Comme l’Opéra, les Champs-Elysées constituent chez Balzac un lieu privilégié de la représentation sociale. Les femmes se promènent dans les Champs-Elysées, et parfois, comme aujourd’hui, aux Champs-Elysées. N’allez-pas croire qu’elles vendent l’International Herald Tribune sur le trottoir, telles Jean Seaberg dans A bout de souffle. Non, elles sont généralement en calèche, tilbury ou autre escargot.
Lorsqu’elles sont triomphantes, il leur arrive de voir leur ancien amant, à pied, qu’elles peuvent dès lors mépriser à loisir :
“Quant aux affaires personnelles de cet écrivain, elles étaient dans un tel désordre qu’un jour, aux Champs-Elysées, la comtesse Marie vit son ancien adorateur à pied, dans le plus triste équipage, donnant le bras à Florine. Un homme indifférent est déjà passablement laid aux yeux d’une femme; mais quand elle ne l’aime plus, il paraît horrible, surtout lorsqu’il ressemble à Nathan.” (Une fille d’Eve).
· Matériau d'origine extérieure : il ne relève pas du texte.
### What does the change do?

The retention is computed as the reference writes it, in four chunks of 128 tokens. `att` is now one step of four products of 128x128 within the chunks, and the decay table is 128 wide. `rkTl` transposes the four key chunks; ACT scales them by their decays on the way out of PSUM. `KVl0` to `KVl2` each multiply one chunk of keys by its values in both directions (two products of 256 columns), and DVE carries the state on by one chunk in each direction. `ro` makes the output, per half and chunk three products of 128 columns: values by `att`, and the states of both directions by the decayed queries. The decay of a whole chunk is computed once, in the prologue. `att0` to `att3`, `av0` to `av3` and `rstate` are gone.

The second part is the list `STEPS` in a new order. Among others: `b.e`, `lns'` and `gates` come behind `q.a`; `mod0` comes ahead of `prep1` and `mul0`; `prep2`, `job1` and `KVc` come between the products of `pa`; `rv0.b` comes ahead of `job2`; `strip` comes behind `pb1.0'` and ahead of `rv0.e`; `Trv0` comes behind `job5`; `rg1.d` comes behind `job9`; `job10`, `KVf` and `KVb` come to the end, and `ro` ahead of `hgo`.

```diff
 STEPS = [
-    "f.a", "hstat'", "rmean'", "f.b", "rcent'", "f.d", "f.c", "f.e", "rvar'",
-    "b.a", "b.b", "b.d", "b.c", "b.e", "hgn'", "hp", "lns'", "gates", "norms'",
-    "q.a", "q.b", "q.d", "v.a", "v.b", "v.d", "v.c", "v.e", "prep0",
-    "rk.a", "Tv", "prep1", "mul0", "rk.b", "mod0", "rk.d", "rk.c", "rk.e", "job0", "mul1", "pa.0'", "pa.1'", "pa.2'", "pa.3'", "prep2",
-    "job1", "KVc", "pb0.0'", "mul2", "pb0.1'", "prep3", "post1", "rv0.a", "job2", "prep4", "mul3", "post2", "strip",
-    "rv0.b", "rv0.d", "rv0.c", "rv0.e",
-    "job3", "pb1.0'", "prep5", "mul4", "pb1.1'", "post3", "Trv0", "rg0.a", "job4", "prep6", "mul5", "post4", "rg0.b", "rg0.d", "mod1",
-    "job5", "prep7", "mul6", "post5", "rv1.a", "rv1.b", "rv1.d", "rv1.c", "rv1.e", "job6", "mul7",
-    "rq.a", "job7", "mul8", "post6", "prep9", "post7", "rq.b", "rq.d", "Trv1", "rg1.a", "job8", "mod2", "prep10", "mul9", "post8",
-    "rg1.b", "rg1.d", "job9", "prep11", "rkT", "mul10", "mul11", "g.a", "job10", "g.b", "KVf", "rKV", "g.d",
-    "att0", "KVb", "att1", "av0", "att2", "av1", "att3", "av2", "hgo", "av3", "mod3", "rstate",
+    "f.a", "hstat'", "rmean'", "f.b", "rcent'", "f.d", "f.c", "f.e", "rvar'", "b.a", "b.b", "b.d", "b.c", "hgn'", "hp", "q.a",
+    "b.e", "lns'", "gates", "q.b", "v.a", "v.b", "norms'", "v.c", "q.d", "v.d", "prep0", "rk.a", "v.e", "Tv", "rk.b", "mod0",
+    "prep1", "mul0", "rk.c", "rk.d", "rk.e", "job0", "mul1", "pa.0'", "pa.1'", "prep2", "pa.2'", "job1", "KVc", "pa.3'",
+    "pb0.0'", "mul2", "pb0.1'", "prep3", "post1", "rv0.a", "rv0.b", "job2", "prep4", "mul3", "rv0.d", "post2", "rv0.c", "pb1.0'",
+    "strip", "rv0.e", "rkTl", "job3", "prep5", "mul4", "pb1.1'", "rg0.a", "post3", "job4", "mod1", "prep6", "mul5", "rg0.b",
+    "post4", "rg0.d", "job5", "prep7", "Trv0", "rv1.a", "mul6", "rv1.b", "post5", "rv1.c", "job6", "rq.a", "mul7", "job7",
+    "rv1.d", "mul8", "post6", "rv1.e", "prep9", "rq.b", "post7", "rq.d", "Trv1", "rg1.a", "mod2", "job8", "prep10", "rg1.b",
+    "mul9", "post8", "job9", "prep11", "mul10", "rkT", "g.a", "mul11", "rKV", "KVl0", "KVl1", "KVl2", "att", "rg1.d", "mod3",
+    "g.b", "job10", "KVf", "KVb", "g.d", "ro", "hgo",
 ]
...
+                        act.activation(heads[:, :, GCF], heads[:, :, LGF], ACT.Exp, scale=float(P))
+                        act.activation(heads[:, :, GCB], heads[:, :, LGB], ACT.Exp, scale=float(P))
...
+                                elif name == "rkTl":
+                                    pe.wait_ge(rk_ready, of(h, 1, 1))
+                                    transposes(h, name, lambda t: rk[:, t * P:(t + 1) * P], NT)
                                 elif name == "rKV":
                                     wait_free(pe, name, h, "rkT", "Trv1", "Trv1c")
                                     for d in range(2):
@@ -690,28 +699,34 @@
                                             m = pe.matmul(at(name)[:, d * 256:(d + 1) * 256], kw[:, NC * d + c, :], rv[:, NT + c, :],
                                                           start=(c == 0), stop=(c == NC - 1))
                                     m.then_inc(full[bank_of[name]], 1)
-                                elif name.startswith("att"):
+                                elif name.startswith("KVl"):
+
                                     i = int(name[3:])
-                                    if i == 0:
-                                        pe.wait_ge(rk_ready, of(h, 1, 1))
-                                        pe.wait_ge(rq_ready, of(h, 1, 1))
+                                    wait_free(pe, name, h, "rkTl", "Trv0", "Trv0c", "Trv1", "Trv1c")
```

Ce 26 décembre 2009, les Champs-Elysées n’ont rien d’aristocratiques Le petit peuple vient là pour se photographier, tâter du “comme si j’étais” de people, mesurer la distance qui le sépare de ses héros télévisés.
Au moins six cars de CRS entourent le Fouquet’s. Comme je cherche un angle qui me permettrait de les saisir, un agent s’approche de moi. “Monsieur, que filmez-vous ?”. Ma réponse est cinglante “Oh, rien. Je ne fais que photographier une nouvelle institution républicaine”. L’autre “Ah bon ! Mais ne photographiez pas mes collègues”. Et pourquoi pas ?
Devant le restaurant, les badauds font la queue pour lire le menu, pour se délecter de ce luxe qu’ils sont invités à déguster par procuration. “Ah, t’as vu. 300 euros. La vache !….”.
Cinq jours plus tard, le Président de l’Association des Relations publiques du Fouquet’s, qui depuis des années affiche sur les écrans morgue et mépris, présente ses voeux à la Nation et en appelle , de manière inédite, à une nouvelle fraternité française. Nouvelle fraternité française ? C’est nouveau, ça vient de sortir ? Allons, offrons-nous un petit délice pédant. Balzac, Le député d’Arcis, (1847, inachevé) :
“Vous êtes démocrate, alors! dit Achille Pigoult. — Non reprit le candidat. Est-ce être démocrate que de vouloir le développement régulier, légal de nos institutions? Pour moi, le progrès, c’est la fraternité rétablie entre les membres de la grande famille française, et nous ne pouvons pas nous dissimuler que beaucoup de souffrances… A trois heures, Simon Giguet expliquait encore le progrès, et quelques-uns des assistants faisaient entendre des ronflements.”